Я стопы пречистые Твои.
В этом я жил тогда. Это был кризис и выздоровление после долгой и тяжкой болезни молодости.
Через два месяца, в ясный сентябрьский день, меня перевезли в просторные и еще совсем патриархальные тогда Бутырки. В центре тюремных корпусов стояла еще тогда, хоть и закрытая, тюремная церковь, где когда-то служил отец, где меня крестили и куда меня в первый раз взяли к заутрене на Пасху: я помню, как мы идем с мамой ночью в церковь по длинным праздничным половикам, расстеленным в тюремных переходах.

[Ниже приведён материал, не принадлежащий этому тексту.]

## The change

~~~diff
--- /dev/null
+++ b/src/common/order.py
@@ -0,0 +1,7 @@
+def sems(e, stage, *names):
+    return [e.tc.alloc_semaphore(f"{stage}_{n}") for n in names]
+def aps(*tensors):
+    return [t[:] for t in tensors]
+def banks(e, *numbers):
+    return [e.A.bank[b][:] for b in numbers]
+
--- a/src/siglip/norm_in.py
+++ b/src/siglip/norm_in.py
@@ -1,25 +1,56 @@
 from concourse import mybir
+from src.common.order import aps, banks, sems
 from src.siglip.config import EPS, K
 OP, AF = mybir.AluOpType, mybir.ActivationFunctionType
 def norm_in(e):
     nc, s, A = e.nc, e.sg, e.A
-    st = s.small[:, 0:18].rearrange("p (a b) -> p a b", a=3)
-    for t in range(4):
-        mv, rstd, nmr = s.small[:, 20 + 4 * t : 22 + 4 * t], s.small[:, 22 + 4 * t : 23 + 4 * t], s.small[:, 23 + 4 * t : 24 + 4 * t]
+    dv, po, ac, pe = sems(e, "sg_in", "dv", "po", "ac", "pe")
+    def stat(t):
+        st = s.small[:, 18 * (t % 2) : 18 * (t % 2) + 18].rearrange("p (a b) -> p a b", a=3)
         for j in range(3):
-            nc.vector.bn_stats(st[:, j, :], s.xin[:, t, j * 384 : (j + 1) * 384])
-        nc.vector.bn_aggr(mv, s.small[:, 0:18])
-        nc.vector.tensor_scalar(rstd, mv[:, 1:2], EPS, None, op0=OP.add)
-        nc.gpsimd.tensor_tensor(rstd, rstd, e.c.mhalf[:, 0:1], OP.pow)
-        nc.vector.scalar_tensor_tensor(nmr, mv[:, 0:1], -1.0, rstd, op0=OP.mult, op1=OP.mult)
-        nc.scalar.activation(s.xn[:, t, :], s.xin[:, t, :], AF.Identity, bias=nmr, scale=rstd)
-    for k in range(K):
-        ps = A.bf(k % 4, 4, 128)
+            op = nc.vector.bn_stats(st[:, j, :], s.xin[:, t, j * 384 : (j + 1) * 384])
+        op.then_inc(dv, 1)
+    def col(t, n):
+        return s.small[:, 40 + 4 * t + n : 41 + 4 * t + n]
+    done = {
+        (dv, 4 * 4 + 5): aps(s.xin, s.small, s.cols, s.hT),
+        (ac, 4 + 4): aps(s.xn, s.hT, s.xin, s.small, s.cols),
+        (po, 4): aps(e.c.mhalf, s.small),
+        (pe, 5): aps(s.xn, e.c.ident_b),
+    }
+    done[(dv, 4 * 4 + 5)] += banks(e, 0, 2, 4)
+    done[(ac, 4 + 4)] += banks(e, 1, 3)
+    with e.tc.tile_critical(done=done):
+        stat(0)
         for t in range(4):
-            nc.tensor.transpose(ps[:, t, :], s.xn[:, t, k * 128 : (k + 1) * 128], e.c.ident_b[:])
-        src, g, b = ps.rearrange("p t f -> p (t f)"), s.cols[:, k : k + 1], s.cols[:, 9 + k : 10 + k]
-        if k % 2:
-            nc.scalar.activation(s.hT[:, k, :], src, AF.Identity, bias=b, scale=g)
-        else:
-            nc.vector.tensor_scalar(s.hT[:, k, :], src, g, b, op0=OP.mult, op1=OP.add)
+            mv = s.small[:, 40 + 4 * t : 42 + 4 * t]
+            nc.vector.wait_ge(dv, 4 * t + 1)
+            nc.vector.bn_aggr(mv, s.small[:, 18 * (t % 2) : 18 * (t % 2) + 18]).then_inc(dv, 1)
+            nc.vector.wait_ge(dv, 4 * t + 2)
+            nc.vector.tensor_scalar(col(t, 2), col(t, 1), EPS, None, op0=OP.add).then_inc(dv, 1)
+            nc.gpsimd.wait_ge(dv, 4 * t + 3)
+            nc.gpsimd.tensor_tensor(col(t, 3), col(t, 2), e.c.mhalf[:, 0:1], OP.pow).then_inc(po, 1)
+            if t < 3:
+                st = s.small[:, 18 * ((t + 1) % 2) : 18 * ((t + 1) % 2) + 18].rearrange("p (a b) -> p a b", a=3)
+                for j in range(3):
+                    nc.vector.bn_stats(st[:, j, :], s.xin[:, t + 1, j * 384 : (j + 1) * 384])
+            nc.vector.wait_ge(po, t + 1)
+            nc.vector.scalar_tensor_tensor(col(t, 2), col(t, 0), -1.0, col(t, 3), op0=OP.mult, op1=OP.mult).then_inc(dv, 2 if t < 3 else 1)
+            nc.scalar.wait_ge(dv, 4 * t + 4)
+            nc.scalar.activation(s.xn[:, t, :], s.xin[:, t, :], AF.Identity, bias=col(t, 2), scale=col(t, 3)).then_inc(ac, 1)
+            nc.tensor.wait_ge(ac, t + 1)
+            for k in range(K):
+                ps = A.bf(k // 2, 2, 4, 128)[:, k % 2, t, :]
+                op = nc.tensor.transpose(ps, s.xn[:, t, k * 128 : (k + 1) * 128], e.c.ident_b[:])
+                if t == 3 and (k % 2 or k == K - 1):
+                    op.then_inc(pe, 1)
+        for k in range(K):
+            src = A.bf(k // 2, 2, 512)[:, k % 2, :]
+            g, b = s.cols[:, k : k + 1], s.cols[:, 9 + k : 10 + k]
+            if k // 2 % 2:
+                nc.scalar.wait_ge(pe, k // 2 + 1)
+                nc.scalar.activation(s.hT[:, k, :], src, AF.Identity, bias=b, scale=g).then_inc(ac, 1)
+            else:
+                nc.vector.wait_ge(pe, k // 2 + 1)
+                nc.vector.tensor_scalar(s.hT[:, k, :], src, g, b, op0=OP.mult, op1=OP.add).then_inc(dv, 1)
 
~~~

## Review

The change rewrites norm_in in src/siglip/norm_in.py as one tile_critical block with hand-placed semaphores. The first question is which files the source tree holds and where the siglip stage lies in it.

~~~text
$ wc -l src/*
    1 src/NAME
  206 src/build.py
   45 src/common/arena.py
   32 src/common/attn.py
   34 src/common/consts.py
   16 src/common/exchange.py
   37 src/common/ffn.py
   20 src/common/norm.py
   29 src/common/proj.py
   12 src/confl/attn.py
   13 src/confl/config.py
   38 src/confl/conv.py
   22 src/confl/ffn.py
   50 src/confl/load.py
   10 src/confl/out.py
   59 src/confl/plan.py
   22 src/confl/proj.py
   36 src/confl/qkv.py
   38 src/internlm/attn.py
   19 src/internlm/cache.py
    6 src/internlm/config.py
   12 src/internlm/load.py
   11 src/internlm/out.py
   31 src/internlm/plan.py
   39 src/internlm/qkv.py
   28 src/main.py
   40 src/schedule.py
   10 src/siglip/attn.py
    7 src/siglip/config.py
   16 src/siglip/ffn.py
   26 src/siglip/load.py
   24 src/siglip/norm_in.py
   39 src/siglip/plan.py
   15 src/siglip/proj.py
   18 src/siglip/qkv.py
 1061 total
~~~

Церковь была небольшая, в левом притворе стояла икона "Взыскания погибших", а в первом помещались во время службы арестанты: там был полумрак, высокое распятие с большой лампадой у лика Спасителя и слышался иногда перезвон кандалов. Из коридора, по которому нас теперь водят на прогулку, еще видна верхушка кирпичного дома, где прошло мое детство до семи лет. Там был кабинет отца с твердыми черными креслами у стола, с портретами на стене: отца Амвросия в камилавке, Леонтьева, уже старого, в пенсне и шляпе, и моей матери в кокошнике и сарафане работы Ярошенко, маслом. Ярошенко был приятель папиного брата, революционера. Рядом с домом был сад с какими-то скучными клумбами, а за садом большой пустынный дровяной склад, заросший лопухами и крапивой и так замечательно хорошо пахнувший прелым дерном.